The time, not just the season, is ripe for a new version of “A Christmas Carol.” When Charles Dickens wrote his classic story, it was a cautionary tale to greedy capitalists of the 19th century (Scrooge recalls his deceased partner, Jacob Marley, as “a good man of business.”). Dickens’ story is about as sturdy a one as we’ve got — it would be nearly impossible to mar what might be the finest ghost story this side of “Hamlet.” Unfortunately, our 2009 version is defined only by its technology. Animated in 3-D, Disney’s “A Christmas Carol,” directed by Robert Zemeckis, suffocates from its design. Despite (or because of) Zemeckis’ approach to using performance-capture animation, the film comes off oddly inanimate. Jim Carrey, playing not just Scrooge but the three ghosts who visit him, clearly has the zest and range for the parts. But he — like the rest of the cast, including Gary Oldman, Colin Firth and Cary Elwes — struggles to break through the film’s excessive wizardry.
‘The Fourth Kind’
Rated PG-13
?
This flat-lining, alien-abduction thriller offers a close encounter that buries an interesting idea under a barrage of gimmicky, carnival-like hokum. The movie’s unwieldy mix of degraded pseudo-documentary footage and “Unsolved Mystery”-style re-enactments is as unconvincing as it is distancing. In a sleep-inducing performance, Milla Jovovich plays an actress re-enacting an Alaska psychologist’s research into patients’ reports of strange phenomena. Writer-director Olatunde Osunsanmi presents these events in split-screen fashion with the “real,” raw videotaped footage of patients’ recollections playing side-by-side with the actors’ reconstructions. Osunsanmi invests so much time and energy trying to convince the audience of the events’ veracity that he forgets to create even a rudimentary sense of tension. His split-screen divide between “reality” and “re-enactment” is almost as distracting as composer Atli Orvarsson’s boom-boom score.

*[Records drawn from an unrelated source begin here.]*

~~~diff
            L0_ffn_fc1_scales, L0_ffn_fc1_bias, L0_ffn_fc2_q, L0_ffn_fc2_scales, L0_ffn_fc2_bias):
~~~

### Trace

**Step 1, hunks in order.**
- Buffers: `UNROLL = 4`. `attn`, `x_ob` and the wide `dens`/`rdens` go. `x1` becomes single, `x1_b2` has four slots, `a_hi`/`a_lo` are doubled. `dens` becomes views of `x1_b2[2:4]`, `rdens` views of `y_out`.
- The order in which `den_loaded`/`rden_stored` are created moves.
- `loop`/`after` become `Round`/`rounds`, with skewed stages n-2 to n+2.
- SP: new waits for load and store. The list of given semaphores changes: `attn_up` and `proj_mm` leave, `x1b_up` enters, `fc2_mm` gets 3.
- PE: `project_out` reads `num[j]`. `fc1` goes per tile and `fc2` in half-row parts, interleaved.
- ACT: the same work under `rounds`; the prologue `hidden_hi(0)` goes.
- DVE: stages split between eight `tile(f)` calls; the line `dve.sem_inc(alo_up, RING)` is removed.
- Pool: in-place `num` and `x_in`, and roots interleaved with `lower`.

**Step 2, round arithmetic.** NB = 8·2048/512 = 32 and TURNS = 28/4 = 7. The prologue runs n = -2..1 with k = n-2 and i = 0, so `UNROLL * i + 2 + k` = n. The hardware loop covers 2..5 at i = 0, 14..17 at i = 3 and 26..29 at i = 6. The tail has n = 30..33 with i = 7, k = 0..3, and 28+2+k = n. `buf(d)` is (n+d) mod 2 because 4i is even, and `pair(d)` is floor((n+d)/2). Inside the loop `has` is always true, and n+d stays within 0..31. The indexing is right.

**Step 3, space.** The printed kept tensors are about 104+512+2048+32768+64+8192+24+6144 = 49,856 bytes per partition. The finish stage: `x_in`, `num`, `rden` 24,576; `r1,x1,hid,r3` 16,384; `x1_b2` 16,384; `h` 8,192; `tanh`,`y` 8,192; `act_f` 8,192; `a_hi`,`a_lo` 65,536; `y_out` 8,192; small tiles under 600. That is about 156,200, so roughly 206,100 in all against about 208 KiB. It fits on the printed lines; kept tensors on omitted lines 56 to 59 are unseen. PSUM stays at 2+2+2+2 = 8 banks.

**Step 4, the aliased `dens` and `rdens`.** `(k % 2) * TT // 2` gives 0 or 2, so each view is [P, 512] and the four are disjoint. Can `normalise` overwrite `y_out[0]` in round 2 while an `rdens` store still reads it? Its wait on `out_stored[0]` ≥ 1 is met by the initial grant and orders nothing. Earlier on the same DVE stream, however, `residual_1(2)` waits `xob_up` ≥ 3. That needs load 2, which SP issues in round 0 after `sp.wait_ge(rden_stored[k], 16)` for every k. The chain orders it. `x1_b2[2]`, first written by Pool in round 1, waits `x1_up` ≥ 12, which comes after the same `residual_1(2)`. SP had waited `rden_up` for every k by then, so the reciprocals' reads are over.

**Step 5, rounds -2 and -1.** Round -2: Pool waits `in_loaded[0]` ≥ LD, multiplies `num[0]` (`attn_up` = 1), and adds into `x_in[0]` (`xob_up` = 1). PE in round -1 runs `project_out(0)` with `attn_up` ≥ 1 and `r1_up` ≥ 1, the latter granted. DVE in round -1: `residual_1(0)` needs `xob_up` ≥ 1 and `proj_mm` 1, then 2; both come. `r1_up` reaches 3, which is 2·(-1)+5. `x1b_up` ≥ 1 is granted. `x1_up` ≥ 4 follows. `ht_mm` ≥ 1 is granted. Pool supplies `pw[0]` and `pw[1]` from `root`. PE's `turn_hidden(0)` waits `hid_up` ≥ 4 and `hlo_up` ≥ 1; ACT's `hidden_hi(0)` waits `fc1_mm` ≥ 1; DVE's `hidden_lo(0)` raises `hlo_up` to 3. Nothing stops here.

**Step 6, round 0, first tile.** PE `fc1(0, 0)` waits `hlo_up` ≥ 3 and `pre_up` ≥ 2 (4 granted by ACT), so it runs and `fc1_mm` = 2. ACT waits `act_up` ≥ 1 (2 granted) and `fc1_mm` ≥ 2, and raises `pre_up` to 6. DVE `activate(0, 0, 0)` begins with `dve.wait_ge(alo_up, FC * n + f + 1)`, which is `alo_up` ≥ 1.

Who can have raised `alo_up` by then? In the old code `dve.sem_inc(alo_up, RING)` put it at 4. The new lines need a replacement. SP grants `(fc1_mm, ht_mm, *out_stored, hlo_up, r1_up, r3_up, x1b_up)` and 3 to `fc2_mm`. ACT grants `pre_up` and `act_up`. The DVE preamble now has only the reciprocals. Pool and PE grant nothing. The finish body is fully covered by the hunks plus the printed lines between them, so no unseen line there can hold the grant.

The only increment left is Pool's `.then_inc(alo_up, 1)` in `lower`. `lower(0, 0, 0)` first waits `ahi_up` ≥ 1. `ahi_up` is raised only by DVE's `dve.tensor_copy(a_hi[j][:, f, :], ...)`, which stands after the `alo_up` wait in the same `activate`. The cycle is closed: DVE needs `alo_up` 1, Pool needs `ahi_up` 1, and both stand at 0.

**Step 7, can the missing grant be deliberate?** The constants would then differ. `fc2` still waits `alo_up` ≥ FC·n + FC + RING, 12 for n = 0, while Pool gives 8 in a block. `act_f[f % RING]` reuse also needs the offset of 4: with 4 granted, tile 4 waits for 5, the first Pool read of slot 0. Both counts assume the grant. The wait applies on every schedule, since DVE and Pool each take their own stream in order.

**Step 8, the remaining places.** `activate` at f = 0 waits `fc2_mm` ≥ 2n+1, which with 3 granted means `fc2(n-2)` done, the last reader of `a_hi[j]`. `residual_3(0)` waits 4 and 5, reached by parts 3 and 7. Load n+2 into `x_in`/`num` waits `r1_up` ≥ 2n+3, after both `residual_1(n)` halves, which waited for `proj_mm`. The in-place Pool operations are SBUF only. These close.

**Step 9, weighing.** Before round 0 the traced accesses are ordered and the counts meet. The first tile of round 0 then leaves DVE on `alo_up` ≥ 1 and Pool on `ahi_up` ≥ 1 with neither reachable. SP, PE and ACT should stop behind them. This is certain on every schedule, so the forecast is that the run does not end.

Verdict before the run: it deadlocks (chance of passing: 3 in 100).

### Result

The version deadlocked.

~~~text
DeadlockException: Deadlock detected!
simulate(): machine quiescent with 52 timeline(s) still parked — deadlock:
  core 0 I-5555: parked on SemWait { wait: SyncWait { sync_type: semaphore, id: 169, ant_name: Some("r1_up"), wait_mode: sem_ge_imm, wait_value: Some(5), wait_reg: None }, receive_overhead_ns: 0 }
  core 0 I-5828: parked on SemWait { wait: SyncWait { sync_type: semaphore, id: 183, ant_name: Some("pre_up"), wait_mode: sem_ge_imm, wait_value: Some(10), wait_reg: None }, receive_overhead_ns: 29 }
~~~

‘The Men Who Stare at Goats’
Rated R
?? 1/2
A fun tone is undermined by disjointed storytelling in George Clooney and producing partner Grant Heslov’s romp based on Jon Ronson’s amusing nonfiction book about the U.S. military’s research into psychic warfare and espionage. First-time director Heslov crafts a hit-and-miss fictional narrative ornamented with some of the brighter anecdotes Ronson uncovered about efforts to create warrior monks who try to walk through walls or glare animals to death. Clooney plays a prodigy of this New Age militarism, with Jeff Bridges as his Dude-like mentor, Kevin Spacey as a psychic rival and Ewan McGregor as a reporter uncovering the story amid the war in Iraq. The movie opens with the promise of a Catch-22 or Strangelove-style satire, but while it maintains much of the book’s drolly incredulous spirit, the dots of absurdity just don’t connect that well. With “Star Wars” vet McGregor on hand, the repeated Jedi knight references are jarring.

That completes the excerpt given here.